Camille, por outro lado, ficou paralisada por um instante. Seu instinto gritava para que não entrasse. Cada fibra do seu corpo dizia que o perigo estava ali, escondido dentro das casas silenciosas e aparentemente normais. Ela olhou para Larissa, que já corria em direção à porta de entrada, e respirou fundo. Mesmo com o coração martelando no peito e o medo a consumindo, ela ignorou os próprios instintos e seguiu atrás da amiga.
As duas desapareciam pela porta enquanto os sons do lado de fora continuavam, cada vez mais altos e ameaçadores, como se algo estivesse se aproximando.
Ao entrar na casa, Larissa avançou direto pela sala, os passos apressados ecoando no silêncio inquietante. Sem hesitar, ela correu em direção à cozinha, o coração martelando de ansiedade. Camille, por outro lado, hesitou na porta. Algo não parecia certo. Seus olhos percorriam os cantos da casa, e seu corpo estava em alerta. Um arrepio percorreu sua espinha, mas antes que pudesse chamar Larissa, o grito ficou preso na garganta.
Larissa atravessava o corredor quando, de repente, uma figura emergiu das sombras da cozinha.

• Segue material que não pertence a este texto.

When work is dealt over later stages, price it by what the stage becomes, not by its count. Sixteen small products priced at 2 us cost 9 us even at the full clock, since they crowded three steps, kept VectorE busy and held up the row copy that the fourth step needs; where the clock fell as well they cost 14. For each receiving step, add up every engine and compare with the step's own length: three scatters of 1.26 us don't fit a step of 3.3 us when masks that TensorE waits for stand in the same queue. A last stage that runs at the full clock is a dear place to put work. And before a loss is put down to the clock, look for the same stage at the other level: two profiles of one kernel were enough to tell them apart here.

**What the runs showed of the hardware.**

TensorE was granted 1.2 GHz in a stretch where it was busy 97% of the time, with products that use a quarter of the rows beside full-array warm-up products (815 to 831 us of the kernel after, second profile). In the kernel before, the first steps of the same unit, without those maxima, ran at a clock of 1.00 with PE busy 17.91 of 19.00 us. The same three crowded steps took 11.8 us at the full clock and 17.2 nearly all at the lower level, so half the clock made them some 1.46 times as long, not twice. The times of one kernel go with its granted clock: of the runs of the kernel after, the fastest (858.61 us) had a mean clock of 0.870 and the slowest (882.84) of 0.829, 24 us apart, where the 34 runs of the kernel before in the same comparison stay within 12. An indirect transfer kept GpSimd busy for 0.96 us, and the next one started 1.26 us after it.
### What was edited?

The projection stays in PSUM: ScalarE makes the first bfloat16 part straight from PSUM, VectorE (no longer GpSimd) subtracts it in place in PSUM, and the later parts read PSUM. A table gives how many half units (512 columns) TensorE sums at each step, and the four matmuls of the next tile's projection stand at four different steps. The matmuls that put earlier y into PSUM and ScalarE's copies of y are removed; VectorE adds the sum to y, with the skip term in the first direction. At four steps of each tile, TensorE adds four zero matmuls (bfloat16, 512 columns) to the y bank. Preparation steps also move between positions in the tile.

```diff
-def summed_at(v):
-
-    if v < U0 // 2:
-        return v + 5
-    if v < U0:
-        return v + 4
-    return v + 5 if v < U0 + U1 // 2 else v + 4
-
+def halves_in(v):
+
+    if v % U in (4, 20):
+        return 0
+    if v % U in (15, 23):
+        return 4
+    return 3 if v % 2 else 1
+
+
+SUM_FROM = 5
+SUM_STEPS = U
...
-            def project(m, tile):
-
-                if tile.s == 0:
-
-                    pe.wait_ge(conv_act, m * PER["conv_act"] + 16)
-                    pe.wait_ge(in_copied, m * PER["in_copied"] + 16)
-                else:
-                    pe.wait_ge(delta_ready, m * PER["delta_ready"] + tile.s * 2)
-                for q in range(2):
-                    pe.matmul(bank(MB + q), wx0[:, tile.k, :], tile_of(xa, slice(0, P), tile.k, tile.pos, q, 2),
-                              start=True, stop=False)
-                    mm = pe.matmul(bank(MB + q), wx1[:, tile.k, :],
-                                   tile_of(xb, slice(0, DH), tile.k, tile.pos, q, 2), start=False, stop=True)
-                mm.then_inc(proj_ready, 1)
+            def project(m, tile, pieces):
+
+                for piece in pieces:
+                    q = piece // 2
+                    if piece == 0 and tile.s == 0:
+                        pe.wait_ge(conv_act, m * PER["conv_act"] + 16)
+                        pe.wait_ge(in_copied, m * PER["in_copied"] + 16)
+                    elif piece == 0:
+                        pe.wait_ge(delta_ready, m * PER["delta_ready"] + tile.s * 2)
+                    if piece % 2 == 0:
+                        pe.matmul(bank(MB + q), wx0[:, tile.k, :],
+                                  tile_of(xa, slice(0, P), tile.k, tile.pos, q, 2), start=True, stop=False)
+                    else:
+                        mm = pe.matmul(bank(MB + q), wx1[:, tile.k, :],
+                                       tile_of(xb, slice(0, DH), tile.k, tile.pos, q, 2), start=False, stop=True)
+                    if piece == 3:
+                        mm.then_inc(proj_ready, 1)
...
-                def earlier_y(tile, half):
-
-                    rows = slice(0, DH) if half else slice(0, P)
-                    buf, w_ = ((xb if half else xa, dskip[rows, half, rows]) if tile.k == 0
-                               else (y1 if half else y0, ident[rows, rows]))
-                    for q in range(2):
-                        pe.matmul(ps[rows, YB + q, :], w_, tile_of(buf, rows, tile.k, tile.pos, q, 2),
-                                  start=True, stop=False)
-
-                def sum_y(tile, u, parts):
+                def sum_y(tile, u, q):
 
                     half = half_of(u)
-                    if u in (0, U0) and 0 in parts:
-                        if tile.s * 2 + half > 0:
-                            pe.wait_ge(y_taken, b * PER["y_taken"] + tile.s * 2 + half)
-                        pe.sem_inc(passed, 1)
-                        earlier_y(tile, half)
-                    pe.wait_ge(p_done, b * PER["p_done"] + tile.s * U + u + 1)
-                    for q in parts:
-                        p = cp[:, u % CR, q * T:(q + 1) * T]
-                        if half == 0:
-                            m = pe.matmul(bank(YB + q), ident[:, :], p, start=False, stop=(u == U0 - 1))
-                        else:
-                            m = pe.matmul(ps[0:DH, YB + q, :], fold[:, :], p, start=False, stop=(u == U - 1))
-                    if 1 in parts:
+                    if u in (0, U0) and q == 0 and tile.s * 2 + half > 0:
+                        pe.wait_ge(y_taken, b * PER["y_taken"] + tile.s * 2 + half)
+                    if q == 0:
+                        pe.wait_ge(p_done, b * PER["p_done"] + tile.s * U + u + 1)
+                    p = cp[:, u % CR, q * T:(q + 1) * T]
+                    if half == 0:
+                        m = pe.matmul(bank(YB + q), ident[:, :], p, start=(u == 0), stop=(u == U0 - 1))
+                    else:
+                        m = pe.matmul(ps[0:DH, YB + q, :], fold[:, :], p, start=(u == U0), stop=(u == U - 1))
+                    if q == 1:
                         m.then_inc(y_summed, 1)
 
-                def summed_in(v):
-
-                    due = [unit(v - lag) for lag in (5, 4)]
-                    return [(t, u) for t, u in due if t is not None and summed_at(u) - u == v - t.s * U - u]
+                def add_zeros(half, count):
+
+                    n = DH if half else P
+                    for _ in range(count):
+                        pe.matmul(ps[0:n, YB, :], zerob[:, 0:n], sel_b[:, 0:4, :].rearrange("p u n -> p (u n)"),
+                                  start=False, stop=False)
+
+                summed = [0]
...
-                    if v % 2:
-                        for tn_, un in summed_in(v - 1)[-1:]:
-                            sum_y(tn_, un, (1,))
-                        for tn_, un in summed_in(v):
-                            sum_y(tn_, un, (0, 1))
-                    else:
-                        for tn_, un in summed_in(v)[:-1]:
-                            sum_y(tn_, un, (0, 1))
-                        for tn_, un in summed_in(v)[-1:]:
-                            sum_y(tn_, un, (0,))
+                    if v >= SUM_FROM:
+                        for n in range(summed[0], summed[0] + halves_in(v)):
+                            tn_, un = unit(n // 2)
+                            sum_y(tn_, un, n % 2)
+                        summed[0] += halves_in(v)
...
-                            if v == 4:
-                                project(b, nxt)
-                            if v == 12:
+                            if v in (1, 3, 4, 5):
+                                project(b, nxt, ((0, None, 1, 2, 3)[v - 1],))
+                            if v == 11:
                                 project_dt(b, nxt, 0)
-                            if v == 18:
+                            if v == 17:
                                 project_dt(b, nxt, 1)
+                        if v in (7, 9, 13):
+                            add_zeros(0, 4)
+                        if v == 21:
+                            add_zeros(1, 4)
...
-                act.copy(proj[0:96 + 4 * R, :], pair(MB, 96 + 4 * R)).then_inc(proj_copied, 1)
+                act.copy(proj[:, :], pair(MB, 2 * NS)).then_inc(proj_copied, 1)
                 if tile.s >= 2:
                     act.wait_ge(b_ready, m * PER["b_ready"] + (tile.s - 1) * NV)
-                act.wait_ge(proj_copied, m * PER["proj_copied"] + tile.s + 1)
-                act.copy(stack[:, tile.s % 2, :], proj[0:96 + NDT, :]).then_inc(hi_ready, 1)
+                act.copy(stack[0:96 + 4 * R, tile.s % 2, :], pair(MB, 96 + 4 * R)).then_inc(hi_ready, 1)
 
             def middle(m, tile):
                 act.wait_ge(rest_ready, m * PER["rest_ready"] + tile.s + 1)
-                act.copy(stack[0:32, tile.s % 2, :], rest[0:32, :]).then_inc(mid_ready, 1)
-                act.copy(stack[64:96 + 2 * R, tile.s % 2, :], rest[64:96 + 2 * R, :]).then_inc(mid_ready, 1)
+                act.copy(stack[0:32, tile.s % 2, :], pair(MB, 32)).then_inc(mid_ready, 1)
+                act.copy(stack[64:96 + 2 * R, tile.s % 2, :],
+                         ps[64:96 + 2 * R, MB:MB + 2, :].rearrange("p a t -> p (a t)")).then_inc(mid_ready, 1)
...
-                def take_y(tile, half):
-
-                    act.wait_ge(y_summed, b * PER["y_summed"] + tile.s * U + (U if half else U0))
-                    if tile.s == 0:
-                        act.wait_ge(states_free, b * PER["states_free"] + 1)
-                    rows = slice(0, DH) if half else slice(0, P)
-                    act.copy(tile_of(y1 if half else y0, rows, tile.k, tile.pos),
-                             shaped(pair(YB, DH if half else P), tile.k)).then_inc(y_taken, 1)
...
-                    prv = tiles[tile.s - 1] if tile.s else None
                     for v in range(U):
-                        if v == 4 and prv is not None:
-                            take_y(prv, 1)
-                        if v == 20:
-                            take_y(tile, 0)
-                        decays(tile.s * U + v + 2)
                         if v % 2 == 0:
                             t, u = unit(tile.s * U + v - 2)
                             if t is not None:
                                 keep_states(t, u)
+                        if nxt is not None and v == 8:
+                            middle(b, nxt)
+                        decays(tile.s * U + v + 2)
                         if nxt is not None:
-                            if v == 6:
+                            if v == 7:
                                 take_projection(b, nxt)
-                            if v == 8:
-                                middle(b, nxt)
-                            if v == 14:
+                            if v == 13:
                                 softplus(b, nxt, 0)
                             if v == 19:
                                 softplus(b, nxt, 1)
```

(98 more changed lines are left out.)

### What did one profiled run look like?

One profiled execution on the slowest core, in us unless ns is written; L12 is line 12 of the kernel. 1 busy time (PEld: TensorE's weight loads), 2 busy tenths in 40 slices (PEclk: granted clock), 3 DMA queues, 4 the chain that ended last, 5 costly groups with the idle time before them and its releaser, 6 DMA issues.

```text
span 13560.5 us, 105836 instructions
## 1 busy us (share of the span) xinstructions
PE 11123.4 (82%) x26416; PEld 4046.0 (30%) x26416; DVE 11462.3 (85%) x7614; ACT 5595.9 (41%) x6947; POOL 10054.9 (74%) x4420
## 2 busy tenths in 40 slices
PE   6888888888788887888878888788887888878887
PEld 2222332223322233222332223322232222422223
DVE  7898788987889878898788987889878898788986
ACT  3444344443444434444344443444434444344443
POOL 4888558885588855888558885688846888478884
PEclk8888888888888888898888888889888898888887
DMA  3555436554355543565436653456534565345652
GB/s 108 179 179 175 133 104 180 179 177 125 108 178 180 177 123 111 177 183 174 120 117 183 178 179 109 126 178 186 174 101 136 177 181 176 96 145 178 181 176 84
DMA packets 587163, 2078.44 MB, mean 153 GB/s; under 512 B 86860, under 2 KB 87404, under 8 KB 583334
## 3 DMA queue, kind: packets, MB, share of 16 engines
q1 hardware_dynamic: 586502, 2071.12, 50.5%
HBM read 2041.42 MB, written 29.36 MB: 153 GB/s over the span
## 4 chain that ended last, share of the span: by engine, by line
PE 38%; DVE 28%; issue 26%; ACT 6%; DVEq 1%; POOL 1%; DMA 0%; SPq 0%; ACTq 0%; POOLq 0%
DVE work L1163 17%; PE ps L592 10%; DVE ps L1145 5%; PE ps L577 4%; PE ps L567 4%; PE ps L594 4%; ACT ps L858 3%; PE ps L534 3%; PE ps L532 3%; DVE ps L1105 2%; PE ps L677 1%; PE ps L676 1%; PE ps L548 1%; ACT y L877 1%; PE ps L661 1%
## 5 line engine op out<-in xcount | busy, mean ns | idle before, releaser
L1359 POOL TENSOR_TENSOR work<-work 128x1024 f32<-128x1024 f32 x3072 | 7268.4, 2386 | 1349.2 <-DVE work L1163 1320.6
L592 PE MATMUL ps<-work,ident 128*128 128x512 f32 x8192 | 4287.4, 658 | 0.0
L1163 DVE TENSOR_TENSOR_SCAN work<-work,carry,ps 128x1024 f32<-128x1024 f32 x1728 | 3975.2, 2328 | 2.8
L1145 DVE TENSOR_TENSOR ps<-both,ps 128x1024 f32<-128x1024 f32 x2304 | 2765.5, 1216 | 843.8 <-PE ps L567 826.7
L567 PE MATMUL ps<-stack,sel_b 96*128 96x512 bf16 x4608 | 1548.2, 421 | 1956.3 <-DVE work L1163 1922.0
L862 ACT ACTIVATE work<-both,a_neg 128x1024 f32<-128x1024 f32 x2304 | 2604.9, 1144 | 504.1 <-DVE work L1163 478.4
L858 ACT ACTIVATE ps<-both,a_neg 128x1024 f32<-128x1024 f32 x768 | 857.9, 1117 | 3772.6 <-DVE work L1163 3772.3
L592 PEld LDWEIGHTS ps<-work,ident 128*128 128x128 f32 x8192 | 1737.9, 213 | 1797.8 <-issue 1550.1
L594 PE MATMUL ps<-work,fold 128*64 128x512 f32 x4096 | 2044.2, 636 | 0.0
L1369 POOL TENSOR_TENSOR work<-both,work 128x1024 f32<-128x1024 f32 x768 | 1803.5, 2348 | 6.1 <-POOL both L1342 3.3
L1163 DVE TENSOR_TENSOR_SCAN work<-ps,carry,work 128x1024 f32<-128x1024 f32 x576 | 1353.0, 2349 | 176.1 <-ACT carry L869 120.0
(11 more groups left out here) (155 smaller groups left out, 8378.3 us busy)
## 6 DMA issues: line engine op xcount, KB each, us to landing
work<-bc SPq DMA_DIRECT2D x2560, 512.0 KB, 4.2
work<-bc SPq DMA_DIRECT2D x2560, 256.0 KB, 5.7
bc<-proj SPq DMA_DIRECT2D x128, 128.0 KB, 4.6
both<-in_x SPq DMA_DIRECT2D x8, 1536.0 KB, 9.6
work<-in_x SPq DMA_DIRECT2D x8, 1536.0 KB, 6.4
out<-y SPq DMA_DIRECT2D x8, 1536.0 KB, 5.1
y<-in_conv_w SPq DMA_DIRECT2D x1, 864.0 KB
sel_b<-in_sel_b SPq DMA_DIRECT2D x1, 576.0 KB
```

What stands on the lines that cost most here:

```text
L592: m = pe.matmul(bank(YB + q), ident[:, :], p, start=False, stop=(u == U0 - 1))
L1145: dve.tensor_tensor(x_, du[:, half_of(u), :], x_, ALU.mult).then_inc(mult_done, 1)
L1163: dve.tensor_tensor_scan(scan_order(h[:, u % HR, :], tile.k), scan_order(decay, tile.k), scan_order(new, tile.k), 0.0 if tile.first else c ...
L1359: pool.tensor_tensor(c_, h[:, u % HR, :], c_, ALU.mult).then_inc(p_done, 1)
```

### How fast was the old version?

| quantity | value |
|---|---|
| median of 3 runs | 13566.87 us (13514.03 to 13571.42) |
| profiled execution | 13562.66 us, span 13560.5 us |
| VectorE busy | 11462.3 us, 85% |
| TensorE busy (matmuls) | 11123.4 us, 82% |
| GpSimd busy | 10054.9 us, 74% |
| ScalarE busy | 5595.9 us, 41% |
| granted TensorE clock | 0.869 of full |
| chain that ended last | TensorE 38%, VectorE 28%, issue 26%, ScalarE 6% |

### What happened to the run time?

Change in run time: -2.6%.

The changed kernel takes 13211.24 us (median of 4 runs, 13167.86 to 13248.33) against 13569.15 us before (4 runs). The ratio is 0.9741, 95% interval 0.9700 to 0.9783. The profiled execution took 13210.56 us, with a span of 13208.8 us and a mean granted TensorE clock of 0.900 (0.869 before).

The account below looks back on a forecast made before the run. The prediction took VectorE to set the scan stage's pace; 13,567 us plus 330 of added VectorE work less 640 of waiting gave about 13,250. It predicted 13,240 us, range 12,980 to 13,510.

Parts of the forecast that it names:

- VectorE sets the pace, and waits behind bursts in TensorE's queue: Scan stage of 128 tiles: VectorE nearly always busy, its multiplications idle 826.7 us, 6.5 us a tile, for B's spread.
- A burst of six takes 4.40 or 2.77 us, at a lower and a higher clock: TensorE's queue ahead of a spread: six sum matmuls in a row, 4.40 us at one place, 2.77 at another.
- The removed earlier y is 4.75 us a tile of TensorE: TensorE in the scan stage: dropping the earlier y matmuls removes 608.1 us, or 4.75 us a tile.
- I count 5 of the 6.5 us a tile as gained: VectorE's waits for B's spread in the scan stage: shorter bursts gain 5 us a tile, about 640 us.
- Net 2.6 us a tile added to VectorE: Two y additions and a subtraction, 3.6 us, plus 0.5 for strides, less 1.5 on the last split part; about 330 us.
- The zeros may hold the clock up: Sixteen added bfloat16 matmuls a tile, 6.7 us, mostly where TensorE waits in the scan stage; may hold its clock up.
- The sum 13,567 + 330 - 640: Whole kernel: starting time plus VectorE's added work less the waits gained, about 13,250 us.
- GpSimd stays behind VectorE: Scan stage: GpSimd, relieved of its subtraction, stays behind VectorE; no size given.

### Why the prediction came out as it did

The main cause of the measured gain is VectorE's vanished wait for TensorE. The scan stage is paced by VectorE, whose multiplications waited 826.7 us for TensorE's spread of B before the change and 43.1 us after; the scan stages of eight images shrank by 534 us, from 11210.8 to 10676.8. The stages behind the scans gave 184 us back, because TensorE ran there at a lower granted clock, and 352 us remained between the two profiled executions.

Sua mãe, mas não mais a mesma. O rosto estava retorcido, os olhos completamente vazios e a boca entreaberta, pingando saliva misturada a sangue coagulado. Antes que Larissa pudesse reagir, sua mãe pulou sobre ela com força descomunal, derrubando-a no chão.
O impacto foi brutal. Larissa bateu a cabeça no piso com um baque seco, e um grito de dor escapou de seus lábios, interrompido quando as mãos da mãe agarraram seu pescoço. Os dedos magros e implacáveis apertavam com uma força que parecia impossível, esmagando sua traqueia e limitando o fluxo de ar. A cabeça dela foi batida contra o chão repetidas vezes, o som surdo misturando-se aos gemidos sufocados que escapavam de sua garganta.
Camille, parada no corredor, ficou congelada. O choque a consumiu por inteiro, e suas pernas fraquejaram. Ela queria correr, queria gritar, queria fazer qualquer coisa, mas seu corpo se recusava a obedecer. Seus olhos estavam fixos na cena horrível diante dela. O rosto de Larissa se contorcia em pânico, os olhos arregalados e brilhantes de lágrimas, enquanto implorava por ajuda sem emitir uma única palavra.
A tremedeira tomou conta de Camille, e uma sensação quente escorreu por suas pernas. Ela percebeu com horror que havia se mijado, mas isso não importava. Nada importava.
De repente, a mãe de Larissa fez algo ainda mais aterrorizante. Com um movimento grotesco, ela enfiou os dedos na boca da filha, forçando-a a abri-la. Então, como se um comando invisível tivesse sido acionado, sua cabeça jogou-se para trás em um espasmo bizarro. O corpo inteiro dela tremia como se estivesse prestes a explodir.
Larissa tentou gritar, mas tudo que conseguiu foi um gemido rouco e desesperado. Suas mãos arranhavam inutilmente as da mãe, enquanto os olhos buscavam os de Camille, implorando em silêncio. Mas Camille estava paralisada.
E então, com um movimento assustadoramente rápido, a mãe abaixou a cabeça novamente. Seus olhos, agora fixos em Larissa, estavam completamente desumanos. Ela soltou o pescoço da filha por um breve momento, e Larissa arfou, tentando sugar o ar com desespero. Mas antes que pudesse reagir, a mãe vomitou um líquido vermelho-escuro diretamente na boca de Larissa.
O líquido viscoso escorreu pela garganta da garota, que começou a engasgar, tossir e se debater freneticamente. O som era sufocante, quase animalesco. O corpo de Larissa começou a espasmar, os gritos misturados com tentativas de vomitar.
Camille finalmente conseguiu se mexer. O terror ativou um instinto primal dentro dela. Ela virou-se e correu com tudo que tinha, passando pela porta como um borrão. Sem pensar, puxou a maçaneta e trancou a porta atrás de si, prendendo Larissa e a mãe dentro da casa.
Ela não olhou para trás. O som dos gritos e das batidas ecoava em sua mente, mas Camille sabia que, se hesitasse, estaria morta. Lágrimas corriam por seu rosto enquanto ela corria pelas ruas, ignorando o caos ao seu redor. Os tiros e os gritos distantes não significavam nada.
As calças molhadas e o cheiro de urina a humilhavam, mas isso era insignificante comparado ao peso em seu peito. Larissa estava morta, e ela não fez nada. Camille não conseguia parar de chorar enquanto corria, desesperada, em direção ao supermercado.